Da ist es kein Wunder, dass Johnny und Malcolm ziemlich verwundert sind, als The Ogre ihnen eines Tages Chemiebaukästen schenkt – ich muss vermutlich nicht erwähnen, dass die anderen Kinder sich hingegen gekränkt fühlen, weil sie keine Geschenke bekommen haben. So richtig angetan ist Johnny von dem Geschenk nicht, obwohl man damit wunderbar stinkende Sachen zusammenmixen kann. Doch dann entdecken Johnny, Caspar und Gwinny, dass eine der Zutaten sie fliegen lässt und auch in den anderen Pulvern steckt überraschendes Potenzial für abenteuerliche (und gefährliche) Erlebnisse. Ich gebe zu, dass man meinem Gefühl nach der Geschichte anmerkt, dass sie 1974 erstveröffentlicht wurde. Dabei beziehe ich mich weniger auf das Umfeld, in dem die Kinder leben, als auf die episodenhafte Erzählweise, die ich als sehr typisch für ältere (fantastische) Kinderbücher empfinde. Wobei sich bei der Grundvoraussetzung mit den verschiedenen Mittelchen, die die Kinder ausprobieren, natürlich auch solch eine Erzählweise anbietet, da schließlich jedes ein für sich stehendes Abenteuer birgt.

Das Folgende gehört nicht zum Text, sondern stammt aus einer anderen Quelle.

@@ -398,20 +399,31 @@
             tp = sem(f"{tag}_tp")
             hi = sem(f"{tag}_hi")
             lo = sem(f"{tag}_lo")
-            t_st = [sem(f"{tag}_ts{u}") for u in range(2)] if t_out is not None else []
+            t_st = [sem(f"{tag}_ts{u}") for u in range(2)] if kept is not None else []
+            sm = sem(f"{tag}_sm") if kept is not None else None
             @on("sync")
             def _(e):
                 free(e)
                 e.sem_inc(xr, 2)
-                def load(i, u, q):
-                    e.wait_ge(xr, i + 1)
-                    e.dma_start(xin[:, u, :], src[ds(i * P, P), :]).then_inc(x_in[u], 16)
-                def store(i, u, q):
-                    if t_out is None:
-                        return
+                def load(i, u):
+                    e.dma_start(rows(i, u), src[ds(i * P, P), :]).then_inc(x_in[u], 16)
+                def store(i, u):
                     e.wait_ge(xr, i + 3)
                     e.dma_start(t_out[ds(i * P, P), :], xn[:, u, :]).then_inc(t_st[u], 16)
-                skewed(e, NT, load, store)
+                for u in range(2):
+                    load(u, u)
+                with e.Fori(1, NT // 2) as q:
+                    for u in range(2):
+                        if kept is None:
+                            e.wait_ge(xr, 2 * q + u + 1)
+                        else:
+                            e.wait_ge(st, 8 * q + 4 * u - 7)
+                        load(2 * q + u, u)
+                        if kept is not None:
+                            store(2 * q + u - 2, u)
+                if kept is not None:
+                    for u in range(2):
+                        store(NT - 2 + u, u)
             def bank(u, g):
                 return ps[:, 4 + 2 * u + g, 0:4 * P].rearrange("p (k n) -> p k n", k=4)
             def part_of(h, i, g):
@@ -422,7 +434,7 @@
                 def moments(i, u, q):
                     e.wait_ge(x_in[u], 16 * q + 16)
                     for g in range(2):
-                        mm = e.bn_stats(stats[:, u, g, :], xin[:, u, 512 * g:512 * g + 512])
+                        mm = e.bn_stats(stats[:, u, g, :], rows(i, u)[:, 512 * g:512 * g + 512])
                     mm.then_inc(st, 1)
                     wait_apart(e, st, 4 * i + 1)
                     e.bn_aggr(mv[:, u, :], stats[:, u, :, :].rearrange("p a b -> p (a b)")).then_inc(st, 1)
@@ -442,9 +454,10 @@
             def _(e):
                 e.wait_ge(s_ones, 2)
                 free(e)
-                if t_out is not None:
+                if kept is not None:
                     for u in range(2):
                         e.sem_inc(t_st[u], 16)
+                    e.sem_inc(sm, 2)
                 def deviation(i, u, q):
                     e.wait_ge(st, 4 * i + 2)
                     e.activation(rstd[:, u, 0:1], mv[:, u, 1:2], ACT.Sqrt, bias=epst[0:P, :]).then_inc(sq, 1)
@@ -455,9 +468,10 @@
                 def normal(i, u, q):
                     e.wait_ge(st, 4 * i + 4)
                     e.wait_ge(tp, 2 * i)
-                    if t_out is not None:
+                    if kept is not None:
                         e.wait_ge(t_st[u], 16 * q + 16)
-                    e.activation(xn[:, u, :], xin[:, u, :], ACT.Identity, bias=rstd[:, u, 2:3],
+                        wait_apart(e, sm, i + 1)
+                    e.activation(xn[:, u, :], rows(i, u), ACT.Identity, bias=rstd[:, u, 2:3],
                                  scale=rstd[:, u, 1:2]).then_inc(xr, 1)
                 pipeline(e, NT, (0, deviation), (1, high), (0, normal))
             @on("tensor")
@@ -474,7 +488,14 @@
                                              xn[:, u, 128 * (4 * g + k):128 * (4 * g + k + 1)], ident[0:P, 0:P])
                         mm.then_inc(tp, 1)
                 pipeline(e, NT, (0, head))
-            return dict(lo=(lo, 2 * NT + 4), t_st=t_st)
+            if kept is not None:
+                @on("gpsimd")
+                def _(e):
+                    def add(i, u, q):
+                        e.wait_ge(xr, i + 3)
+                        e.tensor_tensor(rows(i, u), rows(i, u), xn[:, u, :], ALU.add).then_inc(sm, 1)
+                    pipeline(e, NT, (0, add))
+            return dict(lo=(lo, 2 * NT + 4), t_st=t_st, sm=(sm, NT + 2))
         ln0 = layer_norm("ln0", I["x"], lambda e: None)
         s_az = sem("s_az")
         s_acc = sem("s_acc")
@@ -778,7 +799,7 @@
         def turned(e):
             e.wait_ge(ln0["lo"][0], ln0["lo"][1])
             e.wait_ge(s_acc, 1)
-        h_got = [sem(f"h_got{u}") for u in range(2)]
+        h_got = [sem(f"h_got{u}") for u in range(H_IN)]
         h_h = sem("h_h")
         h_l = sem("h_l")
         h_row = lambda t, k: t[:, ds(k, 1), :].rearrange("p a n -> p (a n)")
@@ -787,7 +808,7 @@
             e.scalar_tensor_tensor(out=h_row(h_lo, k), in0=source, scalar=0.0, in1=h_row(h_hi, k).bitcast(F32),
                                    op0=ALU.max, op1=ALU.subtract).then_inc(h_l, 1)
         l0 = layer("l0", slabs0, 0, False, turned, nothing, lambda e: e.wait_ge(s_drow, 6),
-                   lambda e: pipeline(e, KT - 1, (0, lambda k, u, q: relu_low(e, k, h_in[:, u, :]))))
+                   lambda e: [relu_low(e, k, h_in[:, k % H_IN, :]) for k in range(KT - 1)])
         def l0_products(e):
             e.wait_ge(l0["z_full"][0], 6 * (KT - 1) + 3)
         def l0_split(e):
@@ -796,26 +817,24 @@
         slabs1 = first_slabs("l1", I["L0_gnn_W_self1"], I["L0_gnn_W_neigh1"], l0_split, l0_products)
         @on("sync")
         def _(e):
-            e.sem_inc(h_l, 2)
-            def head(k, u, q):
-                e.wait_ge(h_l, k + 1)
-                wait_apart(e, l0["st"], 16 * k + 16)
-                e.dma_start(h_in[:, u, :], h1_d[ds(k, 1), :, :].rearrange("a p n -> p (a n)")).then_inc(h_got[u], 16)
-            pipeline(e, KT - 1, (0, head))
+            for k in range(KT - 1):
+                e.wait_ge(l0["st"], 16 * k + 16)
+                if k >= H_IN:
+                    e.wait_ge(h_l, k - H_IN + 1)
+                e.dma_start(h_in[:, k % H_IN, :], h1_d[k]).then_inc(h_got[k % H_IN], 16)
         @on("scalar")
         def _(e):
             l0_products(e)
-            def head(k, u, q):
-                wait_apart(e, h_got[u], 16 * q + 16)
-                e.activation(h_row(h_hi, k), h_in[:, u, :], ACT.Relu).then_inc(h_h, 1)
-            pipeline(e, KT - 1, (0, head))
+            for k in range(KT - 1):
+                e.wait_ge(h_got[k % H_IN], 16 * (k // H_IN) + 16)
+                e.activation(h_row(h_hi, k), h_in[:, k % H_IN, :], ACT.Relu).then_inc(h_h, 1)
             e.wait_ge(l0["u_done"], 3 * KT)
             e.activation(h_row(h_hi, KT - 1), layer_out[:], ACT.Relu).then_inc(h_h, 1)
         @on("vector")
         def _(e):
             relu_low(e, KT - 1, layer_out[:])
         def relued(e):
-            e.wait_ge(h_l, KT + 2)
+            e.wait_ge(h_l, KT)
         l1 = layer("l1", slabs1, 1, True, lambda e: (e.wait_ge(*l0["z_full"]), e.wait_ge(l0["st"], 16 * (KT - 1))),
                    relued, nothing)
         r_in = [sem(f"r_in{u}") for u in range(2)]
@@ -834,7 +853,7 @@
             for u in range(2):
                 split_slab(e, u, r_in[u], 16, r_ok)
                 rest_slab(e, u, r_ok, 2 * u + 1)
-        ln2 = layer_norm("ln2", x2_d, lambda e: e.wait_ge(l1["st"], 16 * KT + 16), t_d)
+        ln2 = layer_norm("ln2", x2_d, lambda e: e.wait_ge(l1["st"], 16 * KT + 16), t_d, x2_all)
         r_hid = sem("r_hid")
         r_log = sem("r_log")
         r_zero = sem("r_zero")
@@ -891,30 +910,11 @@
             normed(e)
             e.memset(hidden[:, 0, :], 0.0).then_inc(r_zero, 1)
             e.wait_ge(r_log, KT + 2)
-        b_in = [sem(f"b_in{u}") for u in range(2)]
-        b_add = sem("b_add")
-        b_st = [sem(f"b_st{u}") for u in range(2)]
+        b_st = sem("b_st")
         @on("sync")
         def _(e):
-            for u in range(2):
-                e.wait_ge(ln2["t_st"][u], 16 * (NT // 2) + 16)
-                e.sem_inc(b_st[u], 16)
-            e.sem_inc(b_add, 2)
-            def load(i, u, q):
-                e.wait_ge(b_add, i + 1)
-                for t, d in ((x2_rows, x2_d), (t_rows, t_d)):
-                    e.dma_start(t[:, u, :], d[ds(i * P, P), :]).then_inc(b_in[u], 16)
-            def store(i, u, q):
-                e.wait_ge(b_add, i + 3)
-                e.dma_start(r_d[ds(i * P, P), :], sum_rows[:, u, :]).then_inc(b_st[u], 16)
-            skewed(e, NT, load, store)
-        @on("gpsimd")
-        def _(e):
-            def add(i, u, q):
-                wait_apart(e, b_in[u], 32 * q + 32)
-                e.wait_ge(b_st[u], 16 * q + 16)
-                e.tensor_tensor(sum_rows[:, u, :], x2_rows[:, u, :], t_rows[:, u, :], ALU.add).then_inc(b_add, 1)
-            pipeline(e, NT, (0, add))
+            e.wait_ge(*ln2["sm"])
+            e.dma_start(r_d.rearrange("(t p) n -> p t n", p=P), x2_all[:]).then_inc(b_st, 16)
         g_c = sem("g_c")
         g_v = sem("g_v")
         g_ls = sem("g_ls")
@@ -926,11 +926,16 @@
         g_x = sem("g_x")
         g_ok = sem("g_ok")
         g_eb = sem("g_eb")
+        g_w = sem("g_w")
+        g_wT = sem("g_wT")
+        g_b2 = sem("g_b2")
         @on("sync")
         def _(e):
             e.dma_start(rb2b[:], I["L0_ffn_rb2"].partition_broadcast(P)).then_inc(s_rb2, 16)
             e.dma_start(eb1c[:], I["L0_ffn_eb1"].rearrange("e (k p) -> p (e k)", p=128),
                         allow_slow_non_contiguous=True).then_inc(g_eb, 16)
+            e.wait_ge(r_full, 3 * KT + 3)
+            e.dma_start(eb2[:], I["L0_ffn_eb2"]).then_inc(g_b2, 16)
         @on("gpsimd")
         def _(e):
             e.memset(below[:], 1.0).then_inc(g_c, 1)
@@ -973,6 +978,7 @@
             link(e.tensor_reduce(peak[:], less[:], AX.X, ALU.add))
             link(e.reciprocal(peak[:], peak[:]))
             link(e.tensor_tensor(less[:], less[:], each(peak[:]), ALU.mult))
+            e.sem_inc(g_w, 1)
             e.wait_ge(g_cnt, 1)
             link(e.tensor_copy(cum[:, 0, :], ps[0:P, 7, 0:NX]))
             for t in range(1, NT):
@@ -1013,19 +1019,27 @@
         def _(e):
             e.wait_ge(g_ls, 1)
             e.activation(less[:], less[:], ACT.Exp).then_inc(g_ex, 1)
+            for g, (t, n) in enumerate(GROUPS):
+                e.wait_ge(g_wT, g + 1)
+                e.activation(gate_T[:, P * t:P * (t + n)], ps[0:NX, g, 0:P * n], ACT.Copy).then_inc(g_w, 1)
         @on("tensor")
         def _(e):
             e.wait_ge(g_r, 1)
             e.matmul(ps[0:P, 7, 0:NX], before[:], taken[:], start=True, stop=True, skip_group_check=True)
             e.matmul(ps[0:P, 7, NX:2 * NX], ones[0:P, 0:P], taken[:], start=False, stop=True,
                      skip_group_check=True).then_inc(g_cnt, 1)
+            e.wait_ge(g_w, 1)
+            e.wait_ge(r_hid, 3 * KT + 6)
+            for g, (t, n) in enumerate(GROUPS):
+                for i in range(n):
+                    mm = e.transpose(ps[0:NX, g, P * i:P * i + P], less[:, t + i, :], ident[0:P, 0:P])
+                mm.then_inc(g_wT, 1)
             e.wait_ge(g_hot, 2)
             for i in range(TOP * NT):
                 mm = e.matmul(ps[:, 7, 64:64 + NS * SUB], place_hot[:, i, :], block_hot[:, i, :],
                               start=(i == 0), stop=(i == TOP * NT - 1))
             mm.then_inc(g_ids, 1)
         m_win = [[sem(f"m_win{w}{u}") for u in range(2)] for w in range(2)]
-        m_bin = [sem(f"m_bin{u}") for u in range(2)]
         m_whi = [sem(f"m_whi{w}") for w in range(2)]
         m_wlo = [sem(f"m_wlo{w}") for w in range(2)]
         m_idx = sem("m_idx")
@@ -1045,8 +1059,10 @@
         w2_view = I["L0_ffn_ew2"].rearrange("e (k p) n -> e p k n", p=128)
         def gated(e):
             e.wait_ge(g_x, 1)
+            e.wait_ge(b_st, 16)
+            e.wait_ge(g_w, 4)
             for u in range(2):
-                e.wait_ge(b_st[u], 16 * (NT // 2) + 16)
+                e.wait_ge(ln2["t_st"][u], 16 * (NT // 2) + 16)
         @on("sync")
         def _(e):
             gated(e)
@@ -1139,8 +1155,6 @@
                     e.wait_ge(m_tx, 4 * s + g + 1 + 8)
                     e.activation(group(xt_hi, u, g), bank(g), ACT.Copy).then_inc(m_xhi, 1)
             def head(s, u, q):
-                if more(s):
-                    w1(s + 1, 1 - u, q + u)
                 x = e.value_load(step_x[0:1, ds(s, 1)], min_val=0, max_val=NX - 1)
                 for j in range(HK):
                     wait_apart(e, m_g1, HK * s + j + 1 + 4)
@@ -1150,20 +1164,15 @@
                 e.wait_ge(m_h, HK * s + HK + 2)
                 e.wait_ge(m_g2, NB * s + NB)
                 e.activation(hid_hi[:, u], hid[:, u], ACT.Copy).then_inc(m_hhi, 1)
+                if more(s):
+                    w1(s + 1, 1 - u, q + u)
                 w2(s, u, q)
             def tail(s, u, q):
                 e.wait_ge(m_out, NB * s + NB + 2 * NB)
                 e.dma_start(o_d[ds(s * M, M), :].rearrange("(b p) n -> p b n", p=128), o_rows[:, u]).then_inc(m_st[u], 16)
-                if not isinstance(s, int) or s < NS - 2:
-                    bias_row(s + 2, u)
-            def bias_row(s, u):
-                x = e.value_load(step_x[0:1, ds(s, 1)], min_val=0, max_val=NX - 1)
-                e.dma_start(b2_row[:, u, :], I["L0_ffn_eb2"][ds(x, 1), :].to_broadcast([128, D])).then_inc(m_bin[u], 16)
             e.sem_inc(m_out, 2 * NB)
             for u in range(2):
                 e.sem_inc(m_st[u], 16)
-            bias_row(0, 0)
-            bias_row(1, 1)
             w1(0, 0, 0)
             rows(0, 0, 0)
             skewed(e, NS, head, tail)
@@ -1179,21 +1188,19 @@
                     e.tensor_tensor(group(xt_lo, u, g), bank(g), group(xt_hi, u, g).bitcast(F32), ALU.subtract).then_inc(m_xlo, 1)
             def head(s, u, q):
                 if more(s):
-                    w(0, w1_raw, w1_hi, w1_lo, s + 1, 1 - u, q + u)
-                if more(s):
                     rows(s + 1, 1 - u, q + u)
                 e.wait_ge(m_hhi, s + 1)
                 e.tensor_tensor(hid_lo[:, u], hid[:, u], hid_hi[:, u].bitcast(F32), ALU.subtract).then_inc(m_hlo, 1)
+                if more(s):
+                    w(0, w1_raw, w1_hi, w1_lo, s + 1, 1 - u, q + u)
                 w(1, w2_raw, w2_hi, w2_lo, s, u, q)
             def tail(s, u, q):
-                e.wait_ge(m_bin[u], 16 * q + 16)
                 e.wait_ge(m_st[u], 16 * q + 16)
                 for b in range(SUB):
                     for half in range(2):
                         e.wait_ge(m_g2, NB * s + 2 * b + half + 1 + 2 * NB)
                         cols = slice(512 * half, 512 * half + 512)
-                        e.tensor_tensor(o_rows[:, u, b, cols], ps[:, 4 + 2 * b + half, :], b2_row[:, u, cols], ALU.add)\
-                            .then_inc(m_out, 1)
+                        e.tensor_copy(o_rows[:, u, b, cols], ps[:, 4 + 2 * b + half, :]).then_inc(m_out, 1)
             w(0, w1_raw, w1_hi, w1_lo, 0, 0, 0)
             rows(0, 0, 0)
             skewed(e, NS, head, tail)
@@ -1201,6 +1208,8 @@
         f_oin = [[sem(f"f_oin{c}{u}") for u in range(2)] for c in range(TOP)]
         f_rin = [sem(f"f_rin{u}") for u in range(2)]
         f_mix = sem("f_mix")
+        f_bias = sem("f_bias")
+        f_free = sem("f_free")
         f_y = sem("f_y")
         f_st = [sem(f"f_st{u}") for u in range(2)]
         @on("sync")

„The Ogre Downstairs“ bietet nicht nur viele fantastische Ideen rund um den Chemiebaukasten und die Abenteuer, die die Kinder damit erleben, sondern auch eine wunderbare Geschichte über Freundschaft und Familie. Ich mochte es nicht nur, dass ich die Sichtweise der verschiedenen Kinder im Laufe der Geschichte kennenlernte, sondern mir gefielen auch die vielen Szenen, in denen sie sich – wenn auch manchmal eher wiederwillig – gegenseitig halfen. Durch den gemeinsamen „Feind“ und die Notwendigkeit, die Ergebnisse ihrer Experimente geheimhalten zu müssen, ergeben sich tolle Momente, in denen sich unerwartete Verbündete finden, wenn eines der Kinder in Schwierigkeiten steckt. So lernen Caspar, Johnny und Gwinny ihre beiden neuen Brüder Douglas und Malcolm nach und nach besser kennen. Aber da Diana Wynne Jones ein Händchen für realistische Charaktere hat, reicht dies natürlich nicht, um ein harmonisches Zusammenleben zwischen den Kindern zu garantieren, so dass ich einen Teil meiner Zeit nach dem Lesen damit verbracht habe, mir zu überlegen, welches Chaos-Potenzial Johnny und die anderen wohl noch so für die Zukunft mit sich bringen würden.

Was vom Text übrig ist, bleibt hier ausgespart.